As is my wine, so are my words

My free rendering of a stanza from poem 4 of the 12th cent. Archpoet‘s works.


As is my wine, so are my words

Nothing can I produce, not unless I’ve already eaten.

Worth nothing at all are those poems I write on an empty belly,

but after a deep glass I will outrun Ovid in song


Tales versus facio, quale vinum bibo,

nihil possum facere, nisi sumpto cibo.

Nihil valent penitus, quae ieiunus scribo,

Nasonem post calicem carmine preibo.


The Archpoet is best (~only) known for the “Meum est propositum in taberna mori” (My purpose is to die in a tavern) stanza of the poem generally called his ‘Confession’, but there are a good few similarly playful bits scattered through the rest of his work.

He tends to be very difficult to translate with any satisfaction given the structural parallelisms he everywhere deploys.  Here alone we find:

line-end rhymes (bibo … cibo … scribo … preibo)

line-internal corresponding clauses (Tales … quale)

line-start vocab repetition (Nihil… / Nihil…)

line-start sound repetition (Nihil… / Nihil… / Nasonem..)



It would introduce itself as a devil..

From Chris Wickham’s Medieval Europe (190), citing a much longer account of the story in N. Caciola’s Discerning Spirits (87-98).  He fails to mention the contemporary source, Richer of Sens:

“Urban communities also often valued having a recluse or other ascetic figure in the town, as a sign that the town was special.  Sibylla of Marsal was an earlier instance, a beguine of exceptional religious commitment in a small town in Lorraine, who fasted and had visions and in 1240 began to attract pilgrims to Marsal; the inhabitants had no problems with this at all, and nor did the bishop of Metz, who had come in person to investigate, once he encountered the demon whom Sibylla was fighting.  Only more detailed scrutiny revealed, apparently by chance, that Sibylla was faking it, to the extent that she had made her own demon suit and dressed up in it.”

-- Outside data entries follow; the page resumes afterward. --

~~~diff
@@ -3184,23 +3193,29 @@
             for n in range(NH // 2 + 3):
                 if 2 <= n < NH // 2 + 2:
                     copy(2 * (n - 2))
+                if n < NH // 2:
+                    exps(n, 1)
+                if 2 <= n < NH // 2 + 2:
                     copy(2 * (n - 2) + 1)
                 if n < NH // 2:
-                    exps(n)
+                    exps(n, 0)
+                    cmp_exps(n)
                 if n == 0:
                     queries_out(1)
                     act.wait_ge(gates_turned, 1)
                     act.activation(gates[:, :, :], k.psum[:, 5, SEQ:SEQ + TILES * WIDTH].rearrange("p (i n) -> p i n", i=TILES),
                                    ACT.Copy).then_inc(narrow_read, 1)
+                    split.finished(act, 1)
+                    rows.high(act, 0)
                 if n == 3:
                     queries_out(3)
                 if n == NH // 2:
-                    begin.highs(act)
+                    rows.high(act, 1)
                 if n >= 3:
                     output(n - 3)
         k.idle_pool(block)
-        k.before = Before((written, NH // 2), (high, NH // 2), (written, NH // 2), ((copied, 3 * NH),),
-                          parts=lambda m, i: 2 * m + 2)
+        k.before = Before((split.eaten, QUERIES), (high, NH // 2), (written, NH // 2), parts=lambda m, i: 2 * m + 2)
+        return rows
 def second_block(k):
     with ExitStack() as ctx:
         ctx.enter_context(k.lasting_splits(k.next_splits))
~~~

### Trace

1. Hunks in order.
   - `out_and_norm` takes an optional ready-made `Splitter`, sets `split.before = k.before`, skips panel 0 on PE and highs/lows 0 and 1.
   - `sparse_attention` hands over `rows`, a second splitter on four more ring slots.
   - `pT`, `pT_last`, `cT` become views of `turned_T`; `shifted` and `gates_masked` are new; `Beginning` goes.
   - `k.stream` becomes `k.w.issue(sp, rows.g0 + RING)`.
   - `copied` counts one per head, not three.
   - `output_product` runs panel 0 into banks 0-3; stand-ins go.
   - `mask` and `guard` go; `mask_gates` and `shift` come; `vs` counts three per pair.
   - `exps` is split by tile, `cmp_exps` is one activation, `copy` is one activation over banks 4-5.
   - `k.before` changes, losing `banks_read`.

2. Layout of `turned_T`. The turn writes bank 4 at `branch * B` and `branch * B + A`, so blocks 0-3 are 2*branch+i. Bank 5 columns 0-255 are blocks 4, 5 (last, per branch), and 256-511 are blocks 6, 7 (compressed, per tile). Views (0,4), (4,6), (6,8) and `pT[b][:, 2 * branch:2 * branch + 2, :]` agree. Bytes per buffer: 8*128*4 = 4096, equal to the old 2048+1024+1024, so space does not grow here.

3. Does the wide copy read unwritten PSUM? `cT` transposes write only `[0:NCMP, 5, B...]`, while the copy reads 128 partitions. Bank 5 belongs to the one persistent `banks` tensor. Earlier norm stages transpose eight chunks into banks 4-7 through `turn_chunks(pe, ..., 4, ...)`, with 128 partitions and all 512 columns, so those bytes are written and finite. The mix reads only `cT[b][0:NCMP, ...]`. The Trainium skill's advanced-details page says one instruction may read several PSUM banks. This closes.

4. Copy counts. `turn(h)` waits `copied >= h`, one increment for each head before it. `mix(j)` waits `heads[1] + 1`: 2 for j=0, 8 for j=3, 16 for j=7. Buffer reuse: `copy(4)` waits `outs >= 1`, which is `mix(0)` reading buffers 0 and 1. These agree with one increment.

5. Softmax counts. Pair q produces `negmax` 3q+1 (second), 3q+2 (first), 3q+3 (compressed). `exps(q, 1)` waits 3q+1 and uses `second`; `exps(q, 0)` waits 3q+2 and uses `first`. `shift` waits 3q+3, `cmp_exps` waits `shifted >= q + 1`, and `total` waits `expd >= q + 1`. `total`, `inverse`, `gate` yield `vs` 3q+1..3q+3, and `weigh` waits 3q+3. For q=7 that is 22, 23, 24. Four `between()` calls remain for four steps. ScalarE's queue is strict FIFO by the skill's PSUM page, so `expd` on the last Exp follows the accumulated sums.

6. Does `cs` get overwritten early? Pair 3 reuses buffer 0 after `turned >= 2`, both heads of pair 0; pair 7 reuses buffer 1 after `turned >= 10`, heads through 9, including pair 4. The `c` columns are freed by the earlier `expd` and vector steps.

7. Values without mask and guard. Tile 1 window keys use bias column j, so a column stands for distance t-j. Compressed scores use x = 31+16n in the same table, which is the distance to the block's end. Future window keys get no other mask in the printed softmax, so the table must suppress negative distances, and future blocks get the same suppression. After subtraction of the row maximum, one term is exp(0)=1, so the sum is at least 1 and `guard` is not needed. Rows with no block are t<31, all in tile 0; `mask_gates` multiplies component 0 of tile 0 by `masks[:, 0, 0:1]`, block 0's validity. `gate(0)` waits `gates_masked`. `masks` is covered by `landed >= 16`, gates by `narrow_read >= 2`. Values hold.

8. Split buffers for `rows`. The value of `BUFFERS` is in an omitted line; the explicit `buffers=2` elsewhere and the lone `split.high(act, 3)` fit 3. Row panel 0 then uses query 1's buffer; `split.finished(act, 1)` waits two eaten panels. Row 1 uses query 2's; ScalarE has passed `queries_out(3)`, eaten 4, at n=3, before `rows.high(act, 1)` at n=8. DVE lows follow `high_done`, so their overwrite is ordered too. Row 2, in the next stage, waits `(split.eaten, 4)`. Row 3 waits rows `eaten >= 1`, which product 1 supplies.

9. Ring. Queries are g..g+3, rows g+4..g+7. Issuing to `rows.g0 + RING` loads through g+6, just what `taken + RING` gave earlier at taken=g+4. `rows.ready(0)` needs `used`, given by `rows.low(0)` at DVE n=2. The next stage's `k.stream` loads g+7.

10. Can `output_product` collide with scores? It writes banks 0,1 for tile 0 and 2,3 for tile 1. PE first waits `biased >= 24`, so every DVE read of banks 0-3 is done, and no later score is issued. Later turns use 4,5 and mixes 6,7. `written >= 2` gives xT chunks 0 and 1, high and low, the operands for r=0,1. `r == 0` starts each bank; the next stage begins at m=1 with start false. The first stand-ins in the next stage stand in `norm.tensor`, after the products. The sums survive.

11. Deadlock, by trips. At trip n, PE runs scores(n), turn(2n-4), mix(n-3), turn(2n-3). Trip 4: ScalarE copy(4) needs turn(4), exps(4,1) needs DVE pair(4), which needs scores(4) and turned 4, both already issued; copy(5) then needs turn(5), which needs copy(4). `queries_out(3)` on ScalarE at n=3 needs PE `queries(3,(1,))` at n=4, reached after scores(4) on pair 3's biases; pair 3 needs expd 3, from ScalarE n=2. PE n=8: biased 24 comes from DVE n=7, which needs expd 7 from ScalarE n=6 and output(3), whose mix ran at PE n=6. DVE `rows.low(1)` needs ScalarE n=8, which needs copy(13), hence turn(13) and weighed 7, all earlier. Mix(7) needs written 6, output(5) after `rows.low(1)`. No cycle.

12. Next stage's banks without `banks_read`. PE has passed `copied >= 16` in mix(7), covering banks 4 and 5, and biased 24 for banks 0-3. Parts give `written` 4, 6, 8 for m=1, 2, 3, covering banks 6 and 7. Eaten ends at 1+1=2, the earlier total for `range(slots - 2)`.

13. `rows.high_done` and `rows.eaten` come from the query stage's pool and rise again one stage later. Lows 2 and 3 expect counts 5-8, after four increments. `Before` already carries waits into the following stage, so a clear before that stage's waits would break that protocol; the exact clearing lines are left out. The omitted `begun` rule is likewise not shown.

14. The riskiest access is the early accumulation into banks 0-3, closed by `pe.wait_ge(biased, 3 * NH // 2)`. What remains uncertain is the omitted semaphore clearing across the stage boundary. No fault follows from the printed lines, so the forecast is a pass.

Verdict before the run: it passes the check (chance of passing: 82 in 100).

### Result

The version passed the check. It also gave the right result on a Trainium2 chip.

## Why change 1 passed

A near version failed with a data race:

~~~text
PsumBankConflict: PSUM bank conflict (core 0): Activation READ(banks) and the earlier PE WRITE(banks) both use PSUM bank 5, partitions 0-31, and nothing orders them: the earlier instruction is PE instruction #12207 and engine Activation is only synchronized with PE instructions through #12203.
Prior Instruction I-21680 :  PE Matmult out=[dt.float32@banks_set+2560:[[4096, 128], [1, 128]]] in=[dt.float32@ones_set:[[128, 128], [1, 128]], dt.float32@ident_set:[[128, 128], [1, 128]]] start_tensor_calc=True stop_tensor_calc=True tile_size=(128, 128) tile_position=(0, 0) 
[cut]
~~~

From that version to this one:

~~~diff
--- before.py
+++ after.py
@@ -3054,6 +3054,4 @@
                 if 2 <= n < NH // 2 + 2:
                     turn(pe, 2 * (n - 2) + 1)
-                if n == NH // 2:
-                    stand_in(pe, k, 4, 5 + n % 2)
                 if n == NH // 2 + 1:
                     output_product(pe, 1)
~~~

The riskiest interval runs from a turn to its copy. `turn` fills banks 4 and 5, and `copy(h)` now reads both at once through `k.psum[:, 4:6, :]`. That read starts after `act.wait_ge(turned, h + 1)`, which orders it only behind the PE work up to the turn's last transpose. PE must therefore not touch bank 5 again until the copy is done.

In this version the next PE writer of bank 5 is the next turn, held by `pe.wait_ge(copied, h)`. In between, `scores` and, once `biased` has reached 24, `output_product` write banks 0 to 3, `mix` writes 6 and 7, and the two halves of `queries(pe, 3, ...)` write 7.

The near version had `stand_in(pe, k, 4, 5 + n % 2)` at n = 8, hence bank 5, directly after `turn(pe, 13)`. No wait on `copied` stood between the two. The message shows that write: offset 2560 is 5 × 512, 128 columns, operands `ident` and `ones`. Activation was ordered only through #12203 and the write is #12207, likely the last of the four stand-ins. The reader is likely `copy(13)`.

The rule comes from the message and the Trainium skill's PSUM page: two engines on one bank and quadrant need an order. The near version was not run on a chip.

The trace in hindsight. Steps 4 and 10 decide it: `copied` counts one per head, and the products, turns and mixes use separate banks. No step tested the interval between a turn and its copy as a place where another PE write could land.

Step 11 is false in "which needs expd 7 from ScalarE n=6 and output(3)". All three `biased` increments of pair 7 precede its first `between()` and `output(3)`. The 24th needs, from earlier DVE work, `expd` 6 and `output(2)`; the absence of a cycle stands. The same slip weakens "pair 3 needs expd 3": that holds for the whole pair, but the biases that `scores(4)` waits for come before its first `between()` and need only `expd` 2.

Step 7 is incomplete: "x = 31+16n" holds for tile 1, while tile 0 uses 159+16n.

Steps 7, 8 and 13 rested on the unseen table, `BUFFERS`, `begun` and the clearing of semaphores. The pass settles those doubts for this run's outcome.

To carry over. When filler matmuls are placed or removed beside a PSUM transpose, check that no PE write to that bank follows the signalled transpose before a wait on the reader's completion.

Caciola’s scene-setting taps the absurdity better than Wickham’s account:
“…the demon was seen scurrying through the streets and squares of Marsal at night.  Whenever this monster encountered local inhabitants, it would introduce itself as a devil and complain loudly about the attacks it endured from “that nasty, impious virgin Sibylla.”  On another occasion the demon appeared to a group, including the bishop, in order to complain that Sibylla’s prayerful intercession with God had deprived it of the soul of a recently deceased local sinner.  Her intervention, the demon continued, would cost him dearly when his master Satan learned of it.”